Development and applications of a relaxation-inducing cluster expansion theory for treating strong relaxation and differential correlation effects

Abstract

We present in this paper a multi-reference coupled cluster (MRCC) formulation for energy differences which treats orbital relaxation and correlation effects on the same footing, by invoking a novel cluster ansatz of the valence portion of the wave operator Ωv. Unlike in the traditional normal-ordered exponential representation of Ωv, our new relaxation-inducing ansatz, represented symbolically as Er(S), allows contractions between the spectator lines and also certain other special contractions.
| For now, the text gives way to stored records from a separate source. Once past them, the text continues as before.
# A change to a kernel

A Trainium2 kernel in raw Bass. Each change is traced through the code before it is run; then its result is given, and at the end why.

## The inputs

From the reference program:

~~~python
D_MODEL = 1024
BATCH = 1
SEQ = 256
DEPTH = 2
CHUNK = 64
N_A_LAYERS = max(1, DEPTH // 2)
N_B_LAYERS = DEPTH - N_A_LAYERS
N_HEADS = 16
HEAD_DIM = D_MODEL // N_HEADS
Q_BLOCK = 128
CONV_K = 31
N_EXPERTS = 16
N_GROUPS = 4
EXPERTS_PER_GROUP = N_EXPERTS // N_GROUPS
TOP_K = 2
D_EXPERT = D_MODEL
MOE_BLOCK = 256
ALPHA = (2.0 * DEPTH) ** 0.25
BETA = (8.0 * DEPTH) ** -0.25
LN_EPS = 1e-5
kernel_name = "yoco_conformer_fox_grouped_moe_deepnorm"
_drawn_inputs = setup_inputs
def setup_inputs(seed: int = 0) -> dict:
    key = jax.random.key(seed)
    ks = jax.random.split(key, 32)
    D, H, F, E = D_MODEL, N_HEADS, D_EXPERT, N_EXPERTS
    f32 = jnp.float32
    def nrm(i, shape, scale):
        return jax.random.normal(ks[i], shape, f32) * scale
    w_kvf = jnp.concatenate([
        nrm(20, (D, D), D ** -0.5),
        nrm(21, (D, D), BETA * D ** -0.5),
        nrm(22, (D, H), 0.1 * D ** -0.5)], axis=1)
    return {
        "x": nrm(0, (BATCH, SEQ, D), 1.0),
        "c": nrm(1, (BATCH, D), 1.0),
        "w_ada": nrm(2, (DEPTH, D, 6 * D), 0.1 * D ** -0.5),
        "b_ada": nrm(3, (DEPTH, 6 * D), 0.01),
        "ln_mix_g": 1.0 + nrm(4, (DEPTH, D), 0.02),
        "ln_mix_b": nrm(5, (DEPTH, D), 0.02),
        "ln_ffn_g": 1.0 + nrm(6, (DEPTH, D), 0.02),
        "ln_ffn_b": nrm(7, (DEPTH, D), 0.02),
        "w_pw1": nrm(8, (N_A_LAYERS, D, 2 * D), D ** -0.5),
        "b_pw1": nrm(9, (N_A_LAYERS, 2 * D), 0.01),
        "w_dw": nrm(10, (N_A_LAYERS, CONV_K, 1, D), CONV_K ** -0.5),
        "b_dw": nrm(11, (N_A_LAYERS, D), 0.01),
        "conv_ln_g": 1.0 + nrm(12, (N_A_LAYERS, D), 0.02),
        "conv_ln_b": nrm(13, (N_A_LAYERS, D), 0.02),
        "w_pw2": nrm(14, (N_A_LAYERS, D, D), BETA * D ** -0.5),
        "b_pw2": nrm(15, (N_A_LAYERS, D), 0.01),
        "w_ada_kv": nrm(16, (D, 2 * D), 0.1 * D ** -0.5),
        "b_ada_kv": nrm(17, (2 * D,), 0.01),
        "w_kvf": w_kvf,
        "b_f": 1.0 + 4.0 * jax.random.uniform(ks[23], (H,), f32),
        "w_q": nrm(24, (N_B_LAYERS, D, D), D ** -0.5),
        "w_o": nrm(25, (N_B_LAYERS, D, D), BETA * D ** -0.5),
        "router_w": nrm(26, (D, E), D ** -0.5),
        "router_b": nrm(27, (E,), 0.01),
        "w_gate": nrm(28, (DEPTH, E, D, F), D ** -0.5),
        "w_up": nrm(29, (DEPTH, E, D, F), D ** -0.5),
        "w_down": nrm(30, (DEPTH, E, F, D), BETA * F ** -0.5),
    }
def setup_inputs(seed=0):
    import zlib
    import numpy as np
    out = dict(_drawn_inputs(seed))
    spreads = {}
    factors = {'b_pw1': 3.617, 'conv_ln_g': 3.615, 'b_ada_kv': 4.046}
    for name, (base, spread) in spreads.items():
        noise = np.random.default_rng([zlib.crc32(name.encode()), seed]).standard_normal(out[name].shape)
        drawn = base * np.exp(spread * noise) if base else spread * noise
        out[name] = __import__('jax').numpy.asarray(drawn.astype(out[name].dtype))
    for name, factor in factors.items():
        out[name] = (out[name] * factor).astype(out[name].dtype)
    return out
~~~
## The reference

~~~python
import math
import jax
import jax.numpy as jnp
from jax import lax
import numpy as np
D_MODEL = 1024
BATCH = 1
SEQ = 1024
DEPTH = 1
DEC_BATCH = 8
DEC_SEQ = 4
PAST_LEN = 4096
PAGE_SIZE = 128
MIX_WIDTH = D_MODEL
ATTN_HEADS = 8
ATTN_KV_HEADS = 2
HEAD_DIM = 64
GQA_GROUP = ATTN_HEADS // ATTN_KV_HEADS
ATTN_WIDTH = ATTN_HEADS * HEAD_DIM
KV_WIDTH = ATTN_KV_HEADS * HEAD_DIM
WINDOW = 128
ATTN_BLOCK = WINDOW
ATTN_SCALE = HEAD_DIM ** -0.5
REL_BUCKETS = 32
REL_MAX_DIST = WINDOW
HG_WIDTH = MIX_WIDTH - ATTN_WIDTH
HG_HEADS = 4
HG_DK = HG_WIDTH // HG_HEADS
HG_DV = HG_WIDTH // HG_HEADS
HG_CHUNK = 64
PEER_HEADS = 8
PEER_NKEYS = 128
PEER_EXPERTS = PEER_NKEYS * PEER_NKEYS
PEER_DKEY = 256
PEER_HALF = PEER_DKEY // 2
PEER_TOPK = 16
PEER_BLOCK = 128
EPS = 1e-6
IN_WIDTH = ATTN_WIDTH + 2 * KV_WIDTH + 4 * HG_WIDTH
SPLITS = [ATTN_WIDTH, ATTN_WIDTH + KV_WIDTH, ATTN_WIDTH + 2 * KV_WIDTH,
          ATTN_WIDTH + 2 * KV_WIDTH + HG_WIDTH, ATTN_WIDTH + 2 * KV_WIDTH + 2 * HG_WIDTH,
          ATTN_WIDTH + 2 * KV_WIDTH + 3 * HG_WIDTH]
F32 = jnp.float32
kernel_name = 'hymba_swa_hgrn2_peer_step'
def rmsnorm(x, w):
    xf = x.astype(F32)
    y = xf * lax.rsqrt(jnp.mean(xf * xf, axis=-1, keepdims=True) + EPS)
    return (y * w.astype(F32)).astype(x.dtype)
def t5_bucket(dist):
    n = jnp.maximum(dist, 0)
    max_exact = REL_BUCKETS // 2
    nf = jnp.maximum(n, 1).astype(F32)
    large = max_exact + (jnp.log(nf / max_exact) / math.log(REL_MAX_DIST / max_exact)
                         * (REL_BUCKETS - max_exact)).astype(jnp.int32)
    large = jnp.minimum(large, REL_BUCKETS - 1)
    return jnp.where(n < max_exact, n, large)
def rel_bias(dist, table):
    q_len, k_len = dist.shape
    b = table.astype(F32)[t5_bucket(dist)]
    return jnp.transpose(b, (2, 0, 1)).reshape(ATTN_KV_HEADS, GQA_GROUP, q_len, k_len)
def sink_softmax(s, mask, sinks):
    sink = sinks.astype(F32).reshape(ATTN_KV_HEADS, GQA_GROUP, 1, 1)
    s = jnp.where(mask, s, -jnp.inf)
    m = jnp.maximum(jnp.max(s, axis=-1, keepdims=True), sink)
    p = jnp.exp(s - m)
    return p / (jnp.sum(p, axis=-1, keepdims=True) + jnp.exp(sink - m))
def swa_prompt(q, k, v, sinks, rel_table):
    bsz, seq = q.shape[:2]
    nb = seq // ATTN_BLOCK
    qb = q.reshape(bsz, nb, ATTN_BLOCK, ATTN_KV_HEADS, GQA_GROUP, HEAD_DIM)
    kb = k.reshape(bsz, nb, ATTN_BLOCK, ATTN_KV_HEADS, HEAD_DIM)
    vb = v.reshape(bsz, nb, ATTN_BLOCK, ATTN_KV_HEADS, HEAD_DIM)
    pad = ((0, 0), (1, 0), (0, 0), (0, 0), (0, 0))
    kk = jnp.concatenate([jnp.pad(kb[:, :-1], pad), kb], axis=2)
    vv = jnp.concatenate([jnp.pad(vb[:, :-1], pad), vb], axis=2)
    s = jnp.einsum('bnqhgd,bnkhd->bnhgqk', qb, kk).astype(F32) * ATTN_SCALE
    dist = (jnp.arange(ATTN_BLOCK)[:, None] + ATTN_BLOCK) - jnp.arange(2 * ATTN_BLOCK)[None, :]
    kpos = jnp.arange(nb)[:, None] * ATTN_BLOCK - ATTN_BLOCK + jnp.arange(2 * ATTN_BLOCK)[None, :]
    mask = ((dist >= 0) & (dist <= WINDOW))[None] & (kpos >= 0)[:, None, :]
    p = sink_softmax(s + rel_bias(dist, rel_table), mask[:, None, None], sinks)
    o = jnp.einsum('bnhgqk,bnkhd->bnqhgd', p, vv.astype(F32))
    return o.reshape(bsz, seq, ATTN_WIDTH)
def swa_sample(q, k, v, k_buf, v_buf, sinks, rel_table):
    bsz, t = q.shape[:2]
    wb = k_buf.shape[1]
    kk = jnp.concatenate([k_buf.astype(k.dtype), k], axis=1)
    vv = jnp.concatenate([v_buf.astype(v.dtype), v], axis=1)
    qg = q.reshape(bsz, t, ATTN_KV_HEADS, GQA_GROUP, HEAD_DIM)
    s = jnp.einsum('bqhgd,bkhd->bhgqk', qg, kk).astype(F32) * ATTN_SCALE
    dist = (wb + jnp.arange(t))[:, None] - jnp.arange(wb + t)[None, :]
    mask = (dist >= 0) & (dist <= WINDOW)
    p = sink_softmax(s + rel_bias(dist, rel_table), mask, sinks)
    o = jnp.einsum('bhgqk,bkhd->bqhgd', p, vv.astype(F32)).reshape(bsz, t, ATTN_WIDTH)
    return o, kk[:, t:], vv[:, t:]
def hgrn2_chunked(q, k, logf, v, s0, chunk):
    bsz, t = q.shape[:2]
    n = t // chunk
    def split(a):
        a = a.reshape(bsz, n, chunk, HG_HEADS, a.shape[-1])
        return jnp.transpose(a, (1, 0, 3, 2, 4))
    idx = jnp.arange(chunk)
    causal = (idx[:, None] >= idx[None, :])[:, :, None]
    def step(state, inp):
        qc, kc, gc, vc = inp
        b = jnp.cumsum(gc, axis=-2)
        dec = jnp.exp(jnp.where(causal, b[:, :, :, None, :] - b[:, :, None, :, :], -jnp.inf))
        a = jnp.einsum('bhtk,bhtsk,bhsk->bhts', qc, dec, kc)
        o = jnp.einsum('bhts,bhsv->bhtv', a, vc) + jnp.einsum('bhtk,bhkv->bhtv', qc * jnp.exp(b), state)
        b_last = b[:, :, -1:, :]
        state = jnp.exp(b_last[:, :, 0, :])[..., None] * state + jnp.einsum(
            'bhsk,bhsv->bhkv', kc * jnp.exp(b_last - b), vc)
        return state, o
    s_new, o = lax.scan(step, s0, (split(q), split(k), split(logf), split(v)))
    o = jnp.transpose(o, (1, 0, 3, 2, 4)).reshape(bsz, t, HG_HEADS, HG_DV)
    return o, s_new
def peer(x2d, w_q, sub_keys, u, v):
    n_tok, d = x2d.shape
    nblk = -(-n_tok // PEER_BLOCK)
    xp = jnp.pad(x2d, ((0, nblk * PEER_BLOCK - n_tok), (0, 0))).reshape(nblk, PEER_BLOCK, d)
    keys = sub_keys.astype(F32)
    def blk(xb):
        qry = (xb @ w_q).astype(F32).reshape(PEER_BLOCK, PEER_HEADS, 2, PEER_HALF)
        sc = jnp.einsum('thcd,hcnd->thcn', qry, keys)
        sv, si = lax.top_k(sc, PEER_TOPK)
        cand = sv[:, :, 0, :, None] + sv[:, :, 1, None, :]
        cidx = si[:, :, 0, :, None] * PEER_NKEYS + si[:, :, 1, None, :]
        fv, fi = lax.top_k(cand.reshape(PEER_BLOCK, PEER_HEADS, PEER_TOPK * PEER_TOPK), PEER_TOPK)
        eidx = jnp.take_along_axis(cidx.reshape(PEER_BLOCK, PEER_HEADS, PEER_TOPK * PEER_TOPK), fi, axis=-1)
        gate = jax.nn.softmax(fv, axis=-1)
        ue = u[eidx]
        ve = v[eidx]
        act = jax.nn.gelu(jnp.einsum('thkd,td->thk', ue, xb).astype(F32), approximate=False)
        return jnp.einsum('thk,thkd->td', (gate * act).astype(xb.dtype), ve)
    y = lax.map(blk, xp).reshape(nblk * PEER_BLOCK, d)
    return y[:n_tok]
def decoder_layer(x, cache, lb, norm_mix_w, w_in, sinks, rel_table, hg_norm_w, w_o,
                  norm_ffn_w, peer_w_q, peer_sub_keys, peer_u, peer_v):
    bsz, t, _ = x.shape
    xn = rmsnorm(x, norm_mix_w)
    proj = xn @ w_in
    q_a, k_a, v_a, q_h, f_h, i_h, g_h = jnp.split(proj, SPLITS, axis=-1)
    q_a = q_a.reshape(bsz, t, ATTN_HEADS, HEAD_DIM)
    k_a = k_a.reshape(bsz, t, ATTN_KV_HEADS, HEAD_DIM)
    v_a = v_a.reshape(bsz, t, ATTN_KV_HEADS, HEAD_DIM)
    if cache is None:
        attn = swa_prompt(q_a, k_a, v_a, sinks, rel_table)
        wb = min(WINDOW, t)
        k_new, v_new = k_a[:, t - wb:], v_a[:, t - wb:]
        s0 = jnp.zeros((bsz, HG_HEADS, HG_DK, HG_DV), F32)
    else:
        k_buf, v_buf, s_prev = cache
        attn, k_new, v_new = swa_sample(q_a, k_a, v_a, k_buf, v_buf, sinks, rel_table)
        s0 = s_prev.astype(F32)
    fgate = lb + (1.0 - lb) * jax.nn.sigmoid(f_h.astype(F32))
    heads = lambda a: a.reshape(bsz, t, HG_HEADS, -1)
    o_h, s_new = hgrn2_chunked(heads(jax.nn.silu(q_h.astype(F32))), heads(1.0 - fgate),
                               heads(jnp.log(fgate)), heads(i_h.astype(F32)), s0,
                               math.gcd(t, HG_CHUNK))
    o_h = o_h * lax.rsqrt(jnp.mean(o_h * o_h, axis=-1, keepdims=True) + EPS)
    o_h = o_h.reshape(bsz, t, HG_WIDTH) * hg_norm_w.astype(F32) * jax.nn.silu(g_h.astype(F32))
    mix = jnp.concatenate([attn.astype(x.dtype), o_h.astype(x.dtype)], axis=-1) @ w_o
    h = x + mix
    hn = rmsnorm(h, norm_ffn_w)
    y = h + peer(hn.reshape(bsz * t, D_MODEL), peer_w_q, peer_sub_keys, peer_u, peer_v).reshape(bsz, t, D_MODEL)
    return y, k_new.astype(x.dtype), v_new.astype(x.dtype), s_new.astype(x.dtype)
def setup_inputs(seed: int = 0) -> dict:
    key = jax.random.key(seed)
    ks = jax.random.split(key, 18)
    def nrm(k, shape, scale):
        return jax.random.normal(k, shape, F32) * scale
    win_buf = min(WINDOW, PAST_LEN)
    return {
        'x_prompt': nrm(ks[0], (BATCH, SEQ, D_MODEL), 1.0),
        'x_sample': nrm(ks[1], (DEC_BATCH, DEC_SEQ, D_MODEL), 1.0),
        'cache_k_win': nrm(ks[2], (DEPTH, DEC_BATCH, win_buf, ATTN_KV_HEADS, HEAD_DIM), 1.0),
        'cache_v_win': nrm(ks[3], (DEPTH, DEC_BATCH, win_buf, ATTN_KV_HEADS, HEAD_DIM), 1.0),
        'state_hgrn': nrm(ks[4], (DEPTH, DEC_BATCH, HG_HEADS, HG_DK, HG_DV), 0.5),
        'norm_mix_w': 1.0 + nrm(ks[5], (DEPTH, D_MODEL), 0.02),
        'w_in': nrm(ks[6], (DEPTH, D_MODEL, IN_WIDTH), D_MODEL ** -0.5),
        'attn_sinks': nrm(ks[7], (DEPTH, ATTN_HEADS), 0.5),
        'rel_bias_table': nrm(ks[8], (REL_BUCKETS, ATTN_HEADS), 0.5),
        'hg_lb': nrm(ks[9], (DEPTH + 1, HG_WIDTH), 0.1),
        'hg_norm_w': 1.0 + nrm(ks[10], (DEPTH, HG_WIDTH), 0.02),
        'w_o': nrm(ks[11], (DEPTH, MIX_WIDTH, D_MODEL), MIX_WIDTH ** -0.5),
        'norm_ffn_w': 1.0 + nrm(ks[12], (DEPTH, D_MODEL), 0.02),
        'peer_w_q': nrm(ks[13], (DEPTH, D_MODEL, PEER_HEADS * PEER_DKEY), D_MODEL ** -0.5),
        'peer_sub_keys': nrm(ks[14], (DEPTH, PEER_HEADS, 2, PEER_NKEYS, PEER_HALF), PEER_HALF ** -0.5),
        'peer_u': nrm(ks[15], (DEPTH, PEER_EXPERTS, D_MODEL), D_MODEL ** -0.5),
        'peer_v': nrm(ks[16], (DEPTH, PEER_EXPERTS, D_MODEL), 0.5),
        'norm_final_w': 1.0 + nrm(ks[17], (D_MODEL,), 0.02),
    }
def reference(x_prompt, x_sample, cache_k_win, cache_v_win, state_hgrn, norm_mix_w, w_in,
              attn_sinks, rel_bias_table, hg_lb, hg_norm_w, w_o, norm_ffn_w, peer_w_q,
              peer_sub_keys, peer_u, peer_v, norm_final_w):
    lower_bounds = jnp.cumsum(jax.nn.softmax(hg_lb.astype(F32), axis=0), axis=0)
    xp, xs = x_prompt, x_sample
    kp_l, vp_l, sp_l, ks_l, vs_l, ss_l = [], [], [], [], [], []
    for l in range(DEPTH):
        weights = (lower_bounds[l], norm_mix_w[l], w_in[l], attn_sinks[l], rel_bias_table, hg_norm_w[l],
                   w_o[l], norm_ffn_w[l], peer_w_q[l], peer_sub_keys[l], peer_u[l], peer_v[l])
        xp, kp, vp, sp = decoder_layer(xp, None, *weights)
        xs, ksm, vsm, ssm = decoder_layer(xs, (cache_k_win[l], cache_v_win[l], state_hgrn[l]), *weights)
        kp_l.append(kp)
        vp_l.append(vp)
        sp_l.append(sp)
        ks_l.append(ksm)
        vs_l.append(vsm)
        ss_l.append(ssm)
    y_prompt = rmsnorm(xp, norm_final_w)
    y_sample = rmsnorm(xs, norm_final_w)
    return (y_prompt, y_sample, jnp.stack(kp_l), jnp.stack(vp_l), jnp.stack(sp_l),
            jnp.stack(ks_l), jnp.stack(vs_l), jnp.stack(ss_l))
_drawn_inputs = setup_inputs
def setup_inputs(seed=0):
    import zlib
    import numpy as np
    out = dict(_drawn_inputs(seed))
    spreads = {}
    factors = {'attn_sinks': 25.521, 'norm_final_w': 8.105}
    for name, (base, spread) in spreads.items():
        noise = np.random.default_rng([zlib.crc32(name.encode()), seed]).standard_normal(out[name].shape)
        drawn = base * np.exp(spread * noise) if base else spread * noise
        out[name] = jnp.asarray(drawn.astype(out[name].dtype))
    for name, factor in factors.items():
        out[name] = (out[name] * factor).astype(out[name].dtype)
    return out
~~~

By an extensive theoretical analysis, taking as an example the case of one-hole model space (the IP problem), we demonstrate that our ansatz incorporates in a manifestly spin-free form the orbital relaxation to all orders. The traditional Thouless-type of exponential transformation via one-body excitations can induce the same effect, as is done in the valence-specific or the quasi-valence-specific MRCC formalisms, but they have to be done in the spin-orbital basis – making the spin adaptation of the problem a complicated exercise. In contrast, we use a spin-free representation of the cluster operators right from start, but expand the rank of the cluster operators by involving spectator orbitals to distinguish the various spin possibilities. The combinatorial factors entering the contracted power series in Er(S) are chosen in such a way that they correspond to what we would have obtained if we had used a Thouless-like transformation to induce the orbital relaxation. Our working equations generally have only finite powers of the cluster operators S, resulting in a very compact formulation of the relaxation problem. Pilot numerical applications for the IP computations of HF and H2O in the core, the inner valence and the outer valence regions show very good performance of the method vis-a-vis those obtained using the traditional normal ordered ansatz for Ωv. The improvement in the core IP value is particularly impressive, although even for the valence regions there is an overall improvement of the IP values.